Ryan McKendrick. His brother’s avenger. The man-boy who ran away to Grahamston. Dirty and dead and half-eaten by rats. Winter’s head spun. Whatever he had expected, it wasn’t this.
His head had been full of some straight-line thinking that was all too simple. McKendrick wanted to even the score for his wee brother’s death and became some kind of human wrecking ball against the scum that fed drugs to Keiran. He was Special Boat Service, he had the training, the motive, the access to the hardware. He’d tortured Sammy Ross and pumped him for information before he’d killed him. He’d then shot drug dealers, gangsters and crime bosses and he was hiding out somewhere in a hellish version of Brigadoon.
It was McKendrick. He’d been sure of it. The Dark Angel. The new-age hero. The killer. It was all so fucking simple and he was the smart-arse who had worked it out.
The only problem was the evidence in front of him. Winter was no expert on forensics but he’d regularly ridden shotgun with Baxter or Cat so he was more informed than people who watched CSI. He knew enough about rigor and lividity to be able to confidently predict a time of death that wouldn’t look foolish in court.
There was a greenish-blue tinge to McKendrick’s head and neck, large blisters were starting to form on his skin from the gases below, he was beginning to bloat, rigor had been and gone, fluids were beginning to seep from all visible orifices and he smelled. Really bad.
McKendrick wasn’t killed in the last few hours, he hadn’t been killed in the last twenty-four. Winter’s guess, his very educated guess, was that he’d been dead for two days, more likely three. Days. Before Addison was shot, before Forrest, McConachie and Johnstone were killed, before
those four guys were tied to chairs and tortured to death.

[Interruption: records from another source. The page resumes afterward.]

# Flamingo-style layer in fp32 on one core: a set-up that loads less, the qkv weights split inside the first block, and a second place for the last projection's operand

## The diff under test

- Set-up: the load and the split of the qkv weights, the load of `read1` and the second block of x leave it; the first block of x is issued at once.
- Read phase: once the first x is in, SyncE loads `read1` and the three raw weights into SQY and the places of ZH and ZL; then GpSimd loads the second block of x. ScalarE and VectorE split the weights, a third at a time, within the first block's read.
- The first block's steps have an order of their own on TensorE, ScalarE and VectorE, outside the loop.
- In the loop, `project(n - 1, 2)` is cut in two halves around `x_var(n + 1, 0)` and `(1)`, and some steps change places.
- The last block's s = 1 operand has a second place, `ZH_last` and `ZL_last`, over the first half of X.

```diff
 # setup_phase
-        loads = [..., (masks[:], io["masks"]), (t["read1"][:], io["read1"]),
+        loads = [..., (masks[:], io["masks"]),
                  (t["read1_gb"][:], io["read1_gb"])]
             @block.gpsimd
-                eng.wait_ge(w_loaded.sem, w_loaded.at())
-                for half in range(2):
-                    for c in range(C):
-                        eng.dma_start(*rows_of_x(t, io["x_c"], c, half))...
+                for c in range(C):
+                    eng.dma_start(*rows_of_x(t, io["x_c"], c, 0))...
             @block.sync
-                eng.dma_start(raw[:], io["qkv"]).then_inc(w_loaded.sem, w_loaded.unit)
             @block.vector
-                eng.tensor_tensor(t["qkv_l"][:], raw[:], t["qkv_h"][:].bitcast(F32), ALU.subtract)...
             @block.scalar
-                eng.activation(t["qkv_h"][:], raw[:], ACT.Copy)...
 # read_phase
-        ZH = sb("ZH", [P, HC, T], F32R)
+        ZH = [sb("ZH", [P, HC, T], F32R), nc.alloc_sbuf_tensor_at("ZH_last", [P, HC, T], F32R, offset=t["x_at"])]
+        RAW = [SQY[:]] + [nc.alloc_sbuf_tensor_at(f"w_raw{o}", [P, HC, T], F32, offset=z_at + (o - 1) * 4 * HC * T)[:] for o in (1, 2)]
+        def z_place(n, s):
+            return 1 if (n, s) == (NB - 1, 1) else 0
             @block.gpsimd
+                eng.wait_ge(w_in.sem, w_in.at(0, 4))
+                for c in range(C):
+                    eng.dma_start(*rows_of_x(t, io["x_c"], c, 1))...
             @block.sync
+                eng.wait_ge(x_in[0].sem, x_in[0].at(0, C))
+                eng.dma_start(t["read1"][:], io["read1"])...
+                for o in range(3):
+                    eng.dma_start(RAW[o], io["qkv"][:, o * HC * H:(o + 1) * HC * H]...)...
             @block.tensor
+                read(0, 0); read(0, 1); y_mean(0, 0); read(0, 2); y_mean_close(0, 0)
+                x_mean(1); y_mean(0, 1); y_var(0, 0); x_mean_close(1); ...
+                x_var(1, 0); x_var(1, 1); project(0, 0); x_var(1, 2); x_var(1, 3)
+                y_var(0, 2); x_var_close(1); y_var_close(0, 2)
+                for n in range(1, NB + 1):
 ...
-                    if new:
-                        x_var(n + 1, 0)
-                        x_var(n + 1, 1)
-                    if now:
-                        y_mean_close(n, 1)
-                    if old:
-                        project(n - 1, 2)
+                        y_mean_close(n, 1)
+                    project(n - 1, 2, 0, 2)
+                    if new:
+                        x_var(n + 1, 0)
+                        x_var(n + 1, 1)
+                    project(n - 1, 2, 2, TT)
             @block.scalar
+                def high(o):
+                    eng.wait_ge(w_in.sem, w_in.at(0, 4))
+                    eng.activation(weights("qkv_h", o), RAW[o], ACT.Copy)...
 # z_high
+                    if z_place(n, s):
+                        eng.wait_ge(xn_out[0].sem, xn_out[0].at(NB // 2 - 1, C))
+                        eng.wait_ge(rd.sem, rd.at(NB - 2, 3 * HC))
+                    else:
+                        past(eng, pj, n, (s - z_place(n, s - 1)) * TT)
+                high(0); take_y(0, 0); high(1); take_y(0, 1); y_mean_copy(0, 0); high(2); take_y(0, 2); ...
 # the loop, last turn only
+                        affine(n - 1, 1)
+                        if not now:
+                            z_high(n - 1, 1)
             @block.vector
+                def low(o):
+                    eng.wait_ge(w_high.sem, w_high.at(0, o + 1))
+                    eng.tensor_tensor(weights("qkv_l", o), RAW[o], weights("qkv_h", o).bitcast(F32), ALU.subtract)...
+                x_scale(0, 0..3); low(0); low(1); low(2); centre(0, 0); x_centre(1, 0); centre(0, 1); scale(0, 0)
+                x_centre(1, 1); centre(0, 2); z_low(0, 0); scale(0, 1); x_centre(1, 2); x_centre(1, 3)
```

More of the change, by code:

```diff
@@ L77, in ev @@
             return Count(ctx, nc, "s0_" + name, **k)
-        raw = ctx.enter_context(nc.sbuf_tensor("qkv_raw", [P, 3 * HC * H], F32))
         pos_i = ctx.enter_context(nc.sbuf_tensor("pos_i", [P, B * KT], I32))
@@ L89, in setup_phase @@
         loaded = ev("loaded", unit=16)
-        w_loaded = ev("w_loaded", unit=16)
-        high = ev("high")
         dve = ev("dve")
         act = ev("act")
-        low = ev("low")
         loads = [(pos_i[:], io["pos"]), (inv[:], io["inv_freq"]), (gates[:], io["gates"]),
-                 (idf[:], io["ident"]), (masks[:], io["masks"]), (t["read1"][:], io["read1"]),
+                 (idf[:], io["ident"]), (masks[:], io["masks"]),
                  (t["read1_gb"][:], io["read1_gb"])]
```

Whatever Winter thought he knew, he clearly didn’t. This guy hadn’t shot Addison. But someone had and someone had also killed McKendrick. And what was he doing down here if he wasn’t the Dark Angel?

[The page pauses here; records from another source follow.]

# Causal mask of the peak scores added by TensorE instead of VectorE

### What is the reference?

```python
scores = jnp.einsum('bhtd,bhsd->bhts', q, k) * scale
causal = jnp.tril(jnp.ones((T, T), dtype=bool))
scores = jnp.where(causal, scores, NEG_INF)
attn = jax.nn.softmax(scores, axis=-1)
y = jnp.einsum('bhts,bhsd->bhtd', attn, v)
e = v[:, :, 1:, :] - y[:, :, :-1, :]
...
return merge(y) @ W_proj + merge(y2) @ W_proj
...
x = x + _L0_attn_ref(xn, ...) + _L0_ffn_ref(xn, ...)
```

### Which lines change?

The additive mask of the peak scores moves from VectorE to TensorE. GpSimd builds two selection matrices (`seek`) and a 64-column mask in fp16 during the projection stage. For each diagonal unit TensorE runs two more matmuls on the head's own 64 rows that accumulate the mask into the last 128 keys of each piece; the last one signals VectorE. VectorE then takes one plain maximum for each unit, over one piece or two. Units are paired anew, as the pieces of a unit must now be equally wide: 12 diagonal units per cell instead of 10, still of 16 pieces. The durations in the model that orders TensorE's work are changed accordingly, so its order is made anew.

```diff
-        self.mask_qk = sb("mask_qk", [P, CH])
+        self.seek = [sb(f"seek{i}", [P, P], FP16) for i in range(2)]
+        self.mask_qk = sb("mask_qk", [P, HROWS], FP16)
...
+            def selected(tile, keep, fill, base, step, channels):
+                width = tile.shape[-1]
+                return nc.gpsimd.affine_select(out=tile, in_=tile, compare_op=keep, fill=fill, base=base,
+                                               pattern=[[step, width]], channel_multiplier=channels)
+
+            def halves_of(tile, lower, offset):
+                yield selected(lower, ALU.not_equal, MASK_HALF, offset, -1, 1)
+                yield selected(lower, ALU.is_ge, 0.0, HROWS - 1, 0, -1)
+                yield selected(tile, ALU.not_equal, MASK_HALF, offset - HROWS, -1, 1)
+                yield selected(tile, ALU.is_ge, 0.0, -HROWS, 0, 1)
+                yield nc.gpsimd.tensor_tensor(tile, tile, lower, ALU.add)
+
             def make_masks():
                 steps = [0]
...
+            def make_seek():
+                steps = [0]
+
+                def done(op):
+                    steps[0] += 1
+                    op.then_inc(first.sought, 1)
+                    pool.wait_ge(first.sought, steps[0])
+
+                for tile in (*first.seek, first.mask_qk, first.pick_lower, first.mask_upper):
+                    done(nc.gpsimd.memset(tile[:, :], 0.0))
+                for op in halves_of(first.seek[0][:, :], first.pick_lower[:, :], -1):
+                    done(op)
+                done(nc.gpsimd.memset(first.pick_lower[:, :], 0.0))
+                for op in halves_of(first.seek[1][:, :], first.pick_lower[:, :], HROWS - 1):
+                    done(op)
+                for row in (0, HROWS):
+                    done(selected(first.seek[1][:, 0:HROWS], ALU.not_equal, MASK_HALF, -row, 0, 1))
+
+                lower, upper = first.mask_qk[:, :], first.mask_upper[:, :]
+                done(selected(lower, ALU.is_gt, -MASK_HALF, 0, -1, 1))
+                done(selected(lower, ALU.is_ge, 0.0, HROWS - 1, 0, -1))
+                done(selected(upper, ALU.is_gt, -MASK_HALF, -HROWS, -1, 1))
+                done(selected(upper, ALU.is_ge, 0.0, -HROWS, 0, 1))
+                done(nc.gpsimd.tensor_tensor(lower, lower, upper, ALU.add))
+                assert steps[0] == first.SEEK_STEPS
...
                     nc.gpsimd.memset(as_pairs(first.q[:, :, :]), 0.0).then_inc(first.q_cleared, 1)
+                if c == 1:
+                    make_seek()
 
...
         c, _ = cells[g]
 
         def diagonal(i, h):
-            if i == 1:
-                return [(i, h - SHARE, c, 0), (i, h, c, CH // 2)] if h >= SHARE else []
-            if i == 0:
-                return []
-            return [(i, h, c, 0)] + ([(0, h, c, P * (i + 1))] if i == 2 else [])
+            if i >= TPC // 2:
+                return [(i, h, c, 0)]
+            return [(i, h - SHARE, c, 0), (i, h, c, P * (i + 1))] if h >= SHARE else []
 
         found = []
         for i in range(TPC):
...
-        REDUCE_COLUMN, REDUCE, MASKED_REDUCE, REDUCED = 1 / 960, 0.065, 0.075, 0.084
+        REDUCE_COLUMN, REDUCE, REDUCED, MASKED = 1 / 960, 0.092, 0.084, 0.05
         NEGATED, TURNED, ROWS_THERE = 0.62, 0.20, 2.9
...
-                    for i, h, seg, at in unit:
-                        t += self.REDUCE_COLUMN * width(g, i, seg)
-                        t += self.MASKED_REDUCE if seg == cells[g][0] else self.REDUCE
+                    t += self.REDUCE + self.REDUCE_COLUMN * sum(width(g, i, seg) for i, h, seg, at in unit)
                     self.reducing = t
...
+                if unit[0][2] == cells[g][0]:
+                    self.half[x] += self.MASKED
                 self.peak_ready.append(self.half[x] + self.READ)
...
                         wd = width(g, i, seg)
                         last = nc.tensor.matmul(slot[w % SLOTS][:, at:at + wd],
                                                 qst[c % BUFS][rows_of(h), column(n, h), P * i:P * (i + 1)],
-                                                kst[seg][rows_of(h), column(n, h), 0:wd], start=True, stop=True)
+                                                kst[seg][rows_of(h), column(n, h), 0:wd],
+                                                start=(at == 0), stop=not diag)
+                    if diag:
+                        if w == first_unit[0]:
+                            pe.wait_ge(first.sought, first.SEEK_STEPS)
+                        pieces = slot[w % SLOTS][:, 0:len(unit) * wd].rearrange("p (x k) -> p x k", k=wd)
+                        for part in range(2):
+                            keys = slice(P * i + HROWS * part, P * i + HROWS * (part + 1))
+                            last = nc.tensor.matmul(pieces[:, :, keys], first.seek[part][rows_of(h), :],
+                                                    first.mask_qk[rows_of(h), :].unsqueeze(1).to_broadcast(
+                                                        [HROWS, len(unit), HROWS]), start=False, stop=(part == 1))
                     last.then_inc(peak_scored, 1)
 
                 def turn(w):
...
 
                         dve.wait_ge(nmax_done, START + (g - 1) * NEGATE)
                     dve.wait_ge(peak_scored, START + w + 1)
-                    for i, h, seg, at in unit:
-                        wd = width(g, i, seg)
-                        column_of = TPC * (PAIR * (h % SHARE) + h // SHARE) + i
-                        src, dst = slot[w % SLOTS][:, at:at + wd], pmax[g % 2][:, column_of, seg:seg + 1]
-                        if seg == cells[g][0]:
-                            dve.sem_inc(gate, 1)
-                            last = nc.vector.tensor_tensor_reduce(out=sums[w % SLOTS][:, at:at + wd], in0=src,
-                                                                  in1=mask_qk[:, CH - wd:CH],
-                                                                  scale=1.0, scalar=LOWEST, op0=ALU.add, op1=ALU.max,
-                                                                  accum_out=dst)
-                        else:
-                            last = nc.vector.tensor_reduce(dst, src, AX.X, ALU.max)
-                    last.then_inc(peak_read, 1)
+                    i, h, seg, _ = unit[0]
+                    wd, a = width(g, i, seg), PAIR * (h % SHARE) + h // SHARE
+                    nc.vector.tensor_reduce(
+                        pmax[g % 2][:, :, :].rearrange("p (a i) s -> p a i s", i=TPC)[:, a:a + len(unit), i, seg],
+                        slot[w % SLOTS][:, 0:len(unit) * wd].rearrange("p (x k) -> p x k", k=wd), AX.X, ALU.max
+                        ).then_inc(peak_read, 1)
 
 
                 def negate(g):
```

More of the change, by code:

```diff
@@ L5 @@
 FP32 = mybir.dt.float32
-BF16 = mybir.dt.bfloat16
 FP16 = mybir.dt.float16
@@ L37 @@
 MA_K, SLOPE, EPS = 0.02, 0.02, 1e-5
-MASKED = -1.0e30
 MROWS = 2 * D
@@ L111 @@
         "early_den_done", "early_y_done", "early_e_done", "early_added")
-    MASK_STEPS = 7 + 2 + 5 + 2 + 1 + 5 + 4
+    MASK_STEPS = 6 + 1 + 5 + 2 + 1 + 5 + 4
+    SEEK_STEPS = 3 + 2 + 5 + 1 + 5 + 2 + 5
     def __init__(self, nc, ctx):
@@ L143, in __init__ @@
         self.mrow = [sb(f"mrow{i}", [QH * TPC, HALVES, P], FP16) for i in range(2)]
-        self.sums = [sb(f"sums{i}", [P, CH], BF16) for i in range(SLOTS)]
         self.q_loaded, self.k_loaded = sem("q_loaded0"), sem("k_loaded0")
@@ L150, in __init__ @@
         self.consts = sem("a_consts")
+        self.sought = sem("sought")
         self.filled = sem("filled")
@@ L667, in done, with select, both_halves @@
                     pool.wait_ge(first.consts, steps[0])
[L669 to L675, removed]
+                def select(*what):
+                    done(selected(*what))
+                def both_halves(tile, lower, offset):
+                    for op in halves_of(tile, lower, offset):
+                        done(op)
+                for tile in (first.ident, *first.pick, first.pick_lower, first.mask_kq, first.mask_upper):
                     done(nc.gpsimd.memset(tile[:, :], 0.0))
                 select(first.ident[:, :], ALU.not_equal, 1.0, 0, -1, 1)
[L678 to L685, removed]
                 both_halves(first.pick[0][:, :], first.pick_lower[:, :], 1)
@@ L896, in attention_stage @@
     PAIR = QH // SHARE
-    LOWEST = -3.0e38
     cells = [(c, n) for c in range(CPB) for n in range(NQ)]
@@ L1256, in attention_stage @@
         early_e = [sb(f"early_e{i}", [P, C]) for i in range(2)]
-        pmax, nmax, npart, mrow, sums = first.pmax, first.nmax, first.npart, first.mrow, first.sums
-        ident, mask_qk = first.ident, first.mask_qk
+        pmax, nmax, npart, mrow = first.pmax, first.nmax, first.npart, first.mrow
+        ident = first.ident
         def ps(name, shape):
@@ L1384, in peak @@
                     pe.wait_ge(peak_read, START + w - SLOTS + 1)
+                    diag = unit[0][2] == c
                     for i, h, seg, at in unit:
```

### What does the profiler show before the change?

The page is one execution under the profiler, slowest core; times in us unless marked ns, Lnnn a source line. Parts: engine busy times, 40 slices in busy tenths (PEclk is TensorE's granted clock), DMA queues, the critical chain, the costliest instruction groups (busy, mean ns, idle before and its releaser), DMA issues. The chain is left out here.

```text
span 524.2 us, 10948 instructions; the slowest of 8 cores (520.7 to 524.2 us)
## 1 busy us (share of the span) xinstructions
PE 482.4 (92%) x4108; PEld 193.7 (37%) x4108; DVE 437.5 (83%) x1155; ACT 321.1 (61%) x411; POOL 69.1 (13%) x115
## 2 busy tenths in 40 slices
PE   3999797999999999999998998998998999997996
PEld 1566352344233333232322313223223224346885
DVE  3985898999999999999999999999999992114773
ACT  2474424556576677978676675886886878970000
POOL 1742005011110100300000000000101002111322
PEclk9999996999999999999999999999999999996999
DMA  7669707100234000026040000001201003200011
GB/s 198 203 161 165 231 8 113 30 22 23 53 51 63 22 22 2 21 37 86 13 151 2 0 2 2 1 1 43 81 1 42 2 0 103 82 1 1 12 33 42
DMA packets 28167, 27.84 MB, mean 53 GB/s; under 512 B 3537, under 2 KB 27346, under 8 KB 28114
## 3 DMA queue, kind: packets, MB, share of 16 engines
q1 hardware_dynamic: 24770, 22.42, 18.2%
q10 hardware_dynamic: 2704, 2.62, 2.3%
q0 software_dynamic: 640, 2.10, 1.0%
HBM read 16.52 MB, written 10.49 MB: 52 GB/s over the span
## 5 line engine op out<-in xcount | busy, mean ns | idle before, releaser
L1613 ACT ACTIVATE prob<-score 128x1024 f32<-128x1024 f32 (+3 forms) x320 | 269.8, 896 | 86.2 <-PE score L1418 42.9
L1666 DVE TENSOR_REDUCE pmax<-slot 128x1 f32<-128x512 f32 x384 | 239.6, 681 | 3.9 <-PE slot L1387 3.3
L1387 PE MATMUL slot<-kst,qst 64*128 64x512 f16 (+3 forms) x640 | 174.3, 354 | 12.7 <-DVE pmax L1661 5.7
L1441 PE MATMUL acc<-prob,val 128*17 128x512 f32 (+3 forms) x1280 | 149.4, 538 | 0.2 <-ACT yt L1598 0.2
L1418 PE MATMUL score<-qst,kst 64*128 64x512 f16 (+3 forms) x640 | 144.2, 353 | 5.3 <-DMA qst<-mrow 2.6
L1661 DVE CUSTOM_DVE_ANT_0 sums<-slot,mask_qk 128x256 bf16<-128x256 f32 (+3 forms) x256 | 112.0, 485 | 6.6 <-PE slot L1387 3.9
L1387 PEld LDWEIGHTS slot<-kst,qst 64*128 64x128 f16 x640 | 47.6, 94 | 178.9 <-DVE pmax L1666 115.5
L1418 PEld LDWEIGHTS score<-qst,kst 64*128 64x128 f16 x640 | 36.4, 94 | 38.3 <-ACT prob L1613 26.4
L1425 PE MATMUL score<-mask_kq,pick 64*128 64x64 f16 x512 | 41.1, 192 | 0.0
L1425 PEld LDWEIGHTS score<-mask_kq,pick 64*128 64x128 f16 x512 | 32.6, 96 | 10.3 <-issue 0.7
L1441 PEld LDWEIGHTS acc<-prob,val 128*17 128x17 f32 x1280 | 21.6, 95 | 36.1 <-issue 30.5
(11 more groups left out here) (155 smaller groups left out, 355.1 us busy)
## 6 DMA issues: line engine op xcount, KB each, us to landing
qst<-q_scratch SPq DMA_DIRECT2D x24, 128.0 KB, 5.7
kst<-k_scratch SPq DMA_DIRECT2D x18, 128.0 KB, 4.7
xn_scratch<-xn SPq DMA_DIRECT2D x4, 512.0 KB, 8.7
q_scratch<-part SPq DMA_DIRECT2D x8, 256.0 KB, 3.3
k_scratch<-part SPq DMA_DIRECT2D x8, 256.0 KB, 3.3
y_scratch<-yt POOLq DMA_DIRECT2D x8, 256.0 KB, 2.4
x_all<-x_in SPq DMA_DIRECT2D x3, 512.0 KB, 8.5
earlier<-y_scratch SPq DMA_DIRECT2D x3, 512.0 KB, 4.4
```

Winter took a deep breath then quickly lifted McKendrick’s shirt to see that there were dark red-purple pools across his back, meaning he’d been moved after he was dead. The dark pools were lividity. When the heart no longer pumped blood around the body then gravity caused the heavy red cells to sink through the serum. If McKendrick had been killed where he lay then the hypostasis would have settled more on his side.
Winter didn’t think he could have been moved too far. Ryan was too heavy to carry any kind of distance – unless it was more than one person – and manhandling him up and down the narrow staircases seemed a big job. His guess was that he was killed down there but maybe out in the main passageway then dumped in the storage cupboard a few hours later.
The Dark Angel or killed by the Dark Angel? Hero or villain? Or both?
Winter reached, almost self-consciously, into his back pocket and drew out the compact camera that was tucked in there. It was beyond him why he felt at all bad about it but he knew this was a different kind of death, more real. More frightening.
The compact had twelve megapixels and a decent flash yet it fitted into the palm of his hand. Which suddenly struck him as ironic because what he was about to do was some form of photographic masturbation. Maybe Rachel had been right, maybe it was necrophotographilia after all.
He stood with his back to the wall, letting as much light in as possible and also because he was scared of what might creep up behind him. He flicked the zoom up then down again, focusing and framing as best he could, aware of the tremble in his fingers and took a full-frame shot of McKendrick’s hunched body.